Required action —
Please keep to the lines below from the one with "Tile pg1_1151 (needed" through the one with "Core 0, ins I-1560, InstMatmult", and restate them word for word, ends included.

Data listing —
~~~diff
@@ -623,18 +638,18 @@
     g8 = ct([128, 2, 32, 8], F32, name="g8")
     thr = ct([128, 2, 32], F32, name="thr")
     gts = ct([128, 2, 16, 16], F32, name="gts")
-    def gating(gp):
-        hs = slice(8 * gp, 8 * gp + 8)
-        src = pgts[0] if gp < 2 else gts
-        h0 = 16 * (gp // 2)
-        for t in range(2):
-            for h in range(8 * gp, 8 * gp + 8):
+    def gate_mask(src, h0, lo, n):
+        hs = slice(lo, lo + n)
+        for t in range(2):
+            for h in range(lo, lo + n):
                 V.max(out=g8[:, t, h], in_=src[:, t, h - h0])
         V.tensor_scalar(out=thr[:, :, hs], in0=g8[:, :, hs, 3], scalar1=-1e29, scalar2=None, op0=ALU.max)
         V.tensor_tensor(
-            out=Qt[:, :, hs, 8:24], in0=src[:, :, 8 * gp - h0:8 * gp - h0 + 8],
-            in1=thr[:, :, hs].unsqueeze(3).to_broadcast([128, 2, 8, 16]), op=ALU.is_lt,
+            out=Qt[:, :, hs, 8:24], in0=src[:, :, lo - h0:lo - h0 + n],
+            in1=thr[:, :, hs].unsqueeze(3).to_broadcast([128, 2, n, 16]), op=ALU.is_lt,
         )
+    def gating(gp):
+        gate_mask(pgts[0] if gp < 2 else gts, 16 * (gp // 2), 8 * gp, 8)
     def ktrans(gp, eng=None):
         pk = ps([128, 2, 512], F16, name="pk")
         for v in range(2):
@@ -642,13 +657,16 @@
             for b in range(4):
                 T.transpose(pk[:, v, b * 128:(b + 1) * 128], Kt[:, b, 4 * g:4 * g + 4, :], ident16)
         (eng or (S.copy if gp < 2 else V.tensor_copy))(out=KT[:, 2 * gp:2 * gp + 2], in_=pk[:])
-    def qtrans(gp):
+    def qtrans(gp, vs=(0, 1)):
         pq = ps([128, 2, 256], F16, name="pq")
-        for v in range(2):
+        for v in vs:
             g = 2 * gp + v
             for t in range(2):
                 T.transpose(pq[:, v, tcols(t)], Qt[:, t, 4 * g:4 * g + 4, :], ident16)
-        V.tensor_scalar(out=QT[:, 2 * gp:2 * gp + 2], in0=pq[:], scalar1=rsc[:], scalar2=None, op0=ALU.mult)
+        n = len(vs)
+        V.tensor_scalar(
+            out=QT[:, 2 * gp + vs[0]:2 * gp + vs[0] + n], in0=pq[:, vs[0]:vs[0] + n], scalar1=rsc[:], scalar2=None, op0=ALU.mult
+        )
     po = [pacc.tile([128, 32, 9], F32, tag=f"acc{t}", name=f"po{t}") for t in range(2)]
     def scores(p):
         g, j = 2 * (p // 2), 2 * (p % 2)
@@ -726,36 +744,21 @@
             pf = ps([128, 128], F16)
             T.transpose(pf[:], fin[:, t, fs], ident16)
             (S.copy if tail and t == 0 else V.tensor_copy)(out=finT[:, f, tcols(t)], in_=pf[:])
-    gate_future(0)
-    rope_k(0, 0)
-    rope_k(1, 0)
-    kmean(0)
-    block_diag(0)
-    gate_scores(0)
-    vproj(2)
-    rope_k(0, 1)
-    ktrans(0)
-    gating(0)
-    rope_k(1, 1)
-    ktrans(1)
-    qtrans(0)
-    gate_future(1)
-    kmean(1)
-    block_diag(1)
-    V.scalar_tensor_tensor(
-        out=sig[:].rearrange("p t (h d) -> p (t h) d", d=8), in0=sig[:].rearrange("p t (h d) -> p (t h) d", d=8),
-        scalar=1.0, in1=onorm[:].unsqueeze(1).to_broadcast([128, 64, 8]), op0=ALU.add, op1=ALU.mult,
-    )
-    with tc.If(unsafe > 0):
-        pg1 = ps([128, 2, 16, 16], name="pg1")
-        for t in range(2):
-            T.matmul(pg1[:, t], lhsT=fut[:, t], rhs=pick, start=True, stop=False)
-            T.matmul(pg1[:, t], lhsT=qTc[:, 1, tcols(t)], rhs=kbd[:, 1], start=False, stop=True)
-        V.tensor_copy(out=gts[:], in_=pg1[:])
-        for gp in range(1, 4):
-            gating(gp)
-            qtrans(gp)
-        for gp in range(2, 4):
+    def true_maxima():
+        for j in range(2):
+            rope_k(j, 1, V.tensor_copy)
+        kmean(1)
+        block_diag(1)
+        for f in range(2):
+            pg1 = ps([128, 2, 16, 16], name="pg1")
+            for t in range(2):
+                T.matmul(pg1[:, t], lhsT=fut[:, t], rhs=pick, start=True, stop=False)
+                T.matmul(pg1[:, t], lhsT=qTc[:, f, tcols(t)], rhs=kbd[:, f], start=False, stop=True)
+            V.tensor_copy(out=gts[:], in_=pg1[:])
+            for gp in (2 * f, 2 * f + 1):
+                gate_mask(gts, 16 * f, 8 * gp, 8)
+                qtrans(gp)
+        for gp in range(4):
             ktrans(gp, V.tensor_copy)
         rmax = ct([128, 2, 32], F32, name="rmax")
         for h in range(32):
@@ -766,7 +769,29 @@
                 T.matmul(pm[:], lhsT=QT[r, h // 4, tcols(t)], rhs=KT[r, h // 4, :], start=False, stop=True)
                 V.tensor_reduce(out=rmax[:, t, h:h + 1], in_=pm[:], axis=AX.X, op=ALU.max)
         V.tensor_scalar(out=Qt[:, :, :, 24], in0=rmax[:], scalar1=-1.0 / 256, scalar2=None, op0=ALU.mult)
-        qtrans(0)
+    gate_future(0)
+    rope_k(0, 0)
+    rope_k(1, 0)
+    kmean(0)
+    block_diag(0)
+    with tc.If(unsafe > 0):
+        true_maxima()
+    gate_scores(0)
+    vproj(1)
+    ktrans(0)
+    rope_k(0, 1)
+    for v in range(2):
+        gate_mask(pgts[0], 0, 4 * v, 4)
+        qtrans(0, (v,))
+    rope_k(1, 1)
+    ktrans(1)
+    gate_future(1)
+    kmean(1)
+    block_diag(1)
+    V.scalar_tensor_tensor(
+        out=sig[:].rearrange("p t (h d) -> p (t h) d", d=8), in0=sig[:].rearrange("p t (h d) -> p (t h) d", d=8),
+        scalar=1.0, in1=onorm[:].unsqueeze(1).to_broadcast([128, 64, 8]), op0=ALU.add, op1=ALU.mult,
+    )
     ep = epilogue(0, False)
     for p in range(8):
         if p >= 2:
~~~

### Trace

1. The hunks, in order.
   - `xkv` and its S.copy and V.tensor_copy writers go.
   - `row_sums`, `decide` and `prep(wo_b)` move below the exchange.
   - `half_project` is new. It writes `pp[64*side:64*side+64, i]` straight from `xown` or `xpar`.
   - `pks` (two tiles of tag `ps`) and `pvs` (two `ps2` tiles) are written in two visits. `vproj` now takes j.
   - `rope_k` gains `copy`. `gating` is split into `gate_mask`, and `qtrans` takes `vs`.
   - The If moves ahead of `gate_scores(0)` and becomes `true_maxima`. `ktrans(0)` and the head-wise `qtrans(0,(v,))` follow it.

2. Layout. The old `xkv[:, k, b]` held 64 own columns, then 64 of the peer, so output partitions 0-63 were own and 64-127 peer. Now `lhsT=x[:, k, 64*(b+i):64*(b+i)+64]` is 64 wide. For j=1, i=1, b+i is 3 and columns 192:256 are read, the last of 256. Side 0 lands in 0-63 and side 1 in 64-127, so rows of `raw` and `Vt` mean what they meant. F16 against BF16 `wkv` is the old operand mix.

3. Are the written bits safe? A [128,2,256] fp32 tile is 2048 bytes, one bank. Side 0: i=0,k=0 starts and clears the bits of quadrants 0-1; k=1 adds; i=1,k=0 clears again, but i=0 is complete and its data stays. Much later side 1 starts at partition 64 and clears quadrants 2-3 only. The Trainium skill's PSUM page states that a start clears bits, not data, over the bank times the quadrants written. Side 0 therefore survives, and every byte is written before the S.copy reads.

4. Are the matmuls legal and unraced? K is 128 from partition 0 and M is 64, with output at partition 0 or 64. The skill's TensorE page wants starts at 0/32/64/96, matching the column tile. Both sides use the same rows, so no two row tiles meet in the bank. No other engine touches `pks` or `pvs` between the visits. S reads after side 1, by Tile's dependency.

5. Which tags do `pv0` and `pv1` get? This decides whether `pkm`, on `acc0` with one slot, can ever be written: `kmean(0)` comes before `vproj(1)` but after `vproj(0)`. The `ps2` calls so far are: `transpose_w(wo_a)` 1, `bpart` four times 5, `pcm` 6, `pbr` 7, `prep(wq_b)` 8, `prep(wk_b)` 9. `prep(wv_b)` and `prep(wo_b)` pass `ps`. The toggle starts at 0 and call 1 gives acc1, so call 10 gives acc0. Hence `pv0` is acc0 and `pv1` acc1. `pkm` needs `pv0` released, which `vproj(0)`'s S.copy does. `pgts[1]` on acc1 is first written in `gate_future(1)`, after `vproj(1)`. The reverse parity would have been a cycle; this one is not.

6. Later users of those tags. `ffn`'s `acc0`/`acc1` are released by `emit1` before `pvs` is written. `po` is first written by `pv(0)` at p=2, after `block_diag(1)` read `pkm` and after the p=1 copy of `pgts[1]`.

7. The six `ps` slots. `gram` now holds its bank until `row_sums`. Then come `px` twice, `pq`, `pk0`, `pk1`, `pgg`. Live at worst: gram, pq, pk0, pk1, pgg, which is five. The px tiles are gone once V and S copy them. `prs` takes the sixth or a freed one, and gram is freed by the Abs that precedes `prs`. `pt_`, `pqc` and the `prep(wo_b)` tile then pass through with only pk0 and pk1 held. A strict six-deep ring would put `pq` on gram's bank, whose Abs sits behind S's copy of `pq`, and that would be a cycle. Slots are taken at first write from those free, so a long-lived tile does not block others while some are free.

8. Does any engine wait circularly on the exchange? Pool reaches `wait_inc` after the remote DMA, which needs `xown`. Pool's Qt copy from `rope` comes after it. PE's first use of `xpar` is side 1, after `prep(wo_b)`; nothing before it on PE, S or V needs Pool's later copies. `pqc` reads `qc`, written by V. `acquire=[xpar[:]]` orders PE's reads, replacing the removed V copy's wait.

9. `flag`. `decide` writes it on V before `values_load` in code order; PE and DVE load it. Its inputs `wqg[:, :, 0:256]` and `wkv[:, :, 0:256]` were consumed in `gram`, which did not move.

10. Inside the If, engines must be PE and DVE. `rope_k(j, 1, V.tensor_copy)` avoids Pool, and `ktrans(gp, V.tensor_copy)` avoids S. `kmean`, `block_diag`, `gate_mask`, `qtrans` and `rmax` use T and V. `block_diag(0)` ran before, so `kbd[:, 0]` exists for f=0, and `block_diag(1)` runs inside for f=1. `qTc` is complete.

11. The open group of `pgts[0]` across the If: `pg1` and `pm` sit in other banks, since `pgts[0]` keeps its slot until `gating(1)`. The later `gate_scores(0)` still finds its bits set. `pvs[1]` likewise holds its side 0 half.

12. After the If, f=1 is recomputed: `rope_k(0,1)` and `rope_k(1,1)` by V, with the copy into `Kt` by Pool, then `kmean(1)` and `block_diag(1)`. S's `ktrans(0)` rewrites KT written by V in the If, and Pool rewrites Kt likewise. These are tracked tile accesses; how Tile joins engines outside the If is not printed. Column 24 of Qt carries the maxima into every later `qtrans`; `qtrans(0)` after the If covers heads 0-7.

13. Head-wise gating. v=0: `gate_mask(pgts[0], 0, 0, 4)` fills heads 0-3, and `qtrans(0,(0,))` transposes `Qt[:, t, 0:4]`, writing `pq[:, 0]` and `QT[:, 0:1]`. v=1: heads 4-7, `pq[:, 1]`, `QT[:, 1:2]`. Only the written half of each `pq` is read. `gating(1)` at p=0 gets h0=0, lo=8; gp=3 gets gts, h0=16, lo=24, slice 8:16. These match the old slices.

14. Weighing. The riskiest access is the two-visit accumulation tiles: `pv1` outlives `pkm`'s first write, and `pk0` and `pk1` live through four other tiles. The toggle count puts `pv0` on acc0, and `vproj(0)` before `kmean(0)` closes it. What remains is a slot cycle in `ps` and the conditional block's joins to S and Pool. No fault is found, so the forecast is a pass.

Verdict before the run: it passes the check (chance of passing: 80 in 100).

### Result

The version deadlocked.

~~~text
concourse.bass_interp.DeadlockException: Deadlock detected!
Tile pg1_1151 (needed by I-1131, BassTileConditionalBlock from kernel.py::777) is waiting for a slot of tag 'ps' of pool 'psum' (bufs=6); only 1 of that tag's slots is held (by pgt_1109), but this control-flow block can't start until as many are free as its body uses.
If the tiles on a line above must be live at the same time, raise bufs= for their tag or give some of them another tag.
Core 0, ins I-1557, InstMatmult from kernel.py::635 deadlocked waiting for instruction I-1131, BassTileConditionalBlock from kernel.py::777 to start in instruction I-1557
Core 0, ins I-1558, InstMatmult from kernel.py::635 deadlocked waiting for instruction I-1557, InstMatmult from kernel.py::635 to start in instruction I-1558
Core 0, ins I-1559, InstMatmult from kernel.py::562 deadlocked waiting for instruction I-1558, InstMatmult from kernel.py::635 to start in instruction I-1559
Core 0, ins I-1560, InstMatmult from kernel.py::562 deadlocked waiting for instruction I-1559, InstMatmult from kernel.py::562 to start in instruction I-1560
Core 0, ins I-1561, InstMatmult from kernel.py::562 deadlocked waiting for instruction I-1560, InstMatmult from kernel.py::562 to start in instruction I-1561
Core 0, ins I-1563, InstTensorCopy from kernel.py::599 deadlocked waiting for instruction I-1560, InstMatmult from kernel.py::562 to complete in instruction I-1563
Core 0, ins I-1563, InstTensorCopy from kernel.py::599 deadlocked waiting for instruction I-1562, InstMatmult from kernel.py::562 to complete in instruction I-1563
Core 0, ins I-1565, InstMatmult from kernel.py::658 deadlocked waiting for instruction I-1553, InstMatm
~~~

Solution for this exercise —
Tile pg1_1151 (needed by I-1131, BassTileConditionalBlock from kernel.py::777) is waiting for a slot of tag 'ps' of pool 'psum' (bufs=6); only 1 of that tag's slots is held (by pgt_1109), but this control-flow block can't start until as many are free as its body uses.
If the tiles on a line above must be live at the same time, raise bufs= for their tag or give some of them another tag.
Core 0, ins I-1557, InstMatmult from kernel.py::635 deadlocked waiting for instruction I-1131, BassTileConditionalBlock from kernel.py::777 to start in instruction I-1557
Core 0, ins I-1558, InstMatmult from kernel.py::635 deadlocked waiting for instruction I-1557, InstMatmult from kernel.py::635 to start in instruction I-1558
Core 0, ins I-1559, InstMatmult from kernel.py::562 deadlocked waiting for instruction I-1558, InstMatmult from kernel.py::635 to start in instruction I-1559
Core 0, ins I-1560, InstMatmult from kernel.py::562 deadlocked waiting for instruction I-1559, InstMatmult from kernel.py::562 to start in instruction I-1560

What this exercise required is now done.